The Mommy & Me Program provides a comfortable and safe environment in which pregnant and parenting women become familiar with pre-conception and prenatal health. The program provides culturally competent staff members and consultants that teach, incent, and mentor the women to achieve healthy lifestyle habits that ensure a healthy pregnancy, sustain a healthy newborn, and produce a healthy effective mother.

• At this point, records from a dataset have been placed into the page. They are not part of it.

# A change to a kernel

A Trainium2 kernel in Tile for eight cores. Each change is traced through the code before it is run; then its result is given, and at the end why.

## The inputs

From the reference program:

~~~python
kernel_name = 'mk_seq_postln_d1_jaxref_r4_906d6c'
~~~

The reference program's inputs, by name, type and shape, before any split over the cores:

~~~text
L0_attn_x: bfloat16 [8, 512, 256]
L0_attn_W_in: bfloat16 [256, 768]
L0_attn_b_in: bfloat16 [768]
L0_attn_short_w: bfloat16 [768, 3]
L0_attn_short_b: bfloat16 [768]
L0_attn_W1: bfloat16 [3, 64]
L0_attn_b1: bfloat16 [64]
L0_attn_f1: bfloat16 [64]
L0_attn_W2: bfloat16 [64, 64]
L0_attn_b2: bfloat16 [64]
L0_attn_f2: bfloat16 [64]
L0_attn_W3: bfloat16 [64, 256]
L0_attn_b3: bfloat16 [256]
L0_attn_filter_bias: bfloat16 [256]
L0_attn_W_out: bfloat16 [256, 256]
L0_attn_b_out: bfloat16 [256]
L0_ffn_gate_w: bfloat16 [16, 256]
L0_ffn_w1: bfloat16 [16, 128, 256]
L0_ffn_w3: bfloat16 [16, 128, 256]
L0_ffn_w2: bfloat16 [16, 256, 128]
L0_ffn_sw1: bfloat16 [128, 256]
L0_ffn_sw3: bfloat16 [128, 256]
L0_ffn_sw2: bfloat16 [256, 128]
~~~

The Program provides healthcare education and services for (primarily, but not exclusively) pregnant and parenting African-American women in San Joaquin County. The Program partners with business and community based organizations throughout San Joaquin County that serve women and families. This coalition of organizations serves together to provide incentives that empower women to achieve life goals and objectives. Prospective clients of the Program receive paper money ("Mommy & Me Bucks") for each positive action taken toward health education and self-empowerment, such as keeping prenatal medical appointments, attending parenting classes, enrolling in a course of study, or other life education classes and activities. The Mommy & Me Bucks collected allow a pregnant or parenting woman to purchase items for herself and her baby from the Mommy & Me Boutique.
The Program conducts healthcare education and parenting classes at least four (4) times a year. The classes are attended by a mix of client referrals from various agencies serving women and children, such as the Maternal Child Health Program, Black Infant Health Program, New Hope Women's Shelter, and Family Ties. By the end of one year, the Program will expand by purchasing more incentives to serve participants, will increase recruitment by 5% through vigorously marketing the program, and conduct periodic evaluation of the Program. The number of referrals and outreach contacts will be documented to determine the number of women who have participated in the program. Prenatal and parenting classes that focus on disparities in and barriers to healthcare will be provided to 35-50 African-American and other under served women to assist in decreasing the infant mortality and prematurity rate. The Program will use incentives for the targeted group to participate in the program and document the number of clients served. The Program can make a difference and decrease healthcare disparities among the African-American and other pregnant and parenting populations by providing a supportive and culturally competent staff, volunteers, and consultants that can identify the stressors in each client’s life (e.g., low income, drugs, domestic violence, etc.) that prevent a mother from making healthy choices for herself and her children and then to seek to resolve such stressors to enable successful outcomes.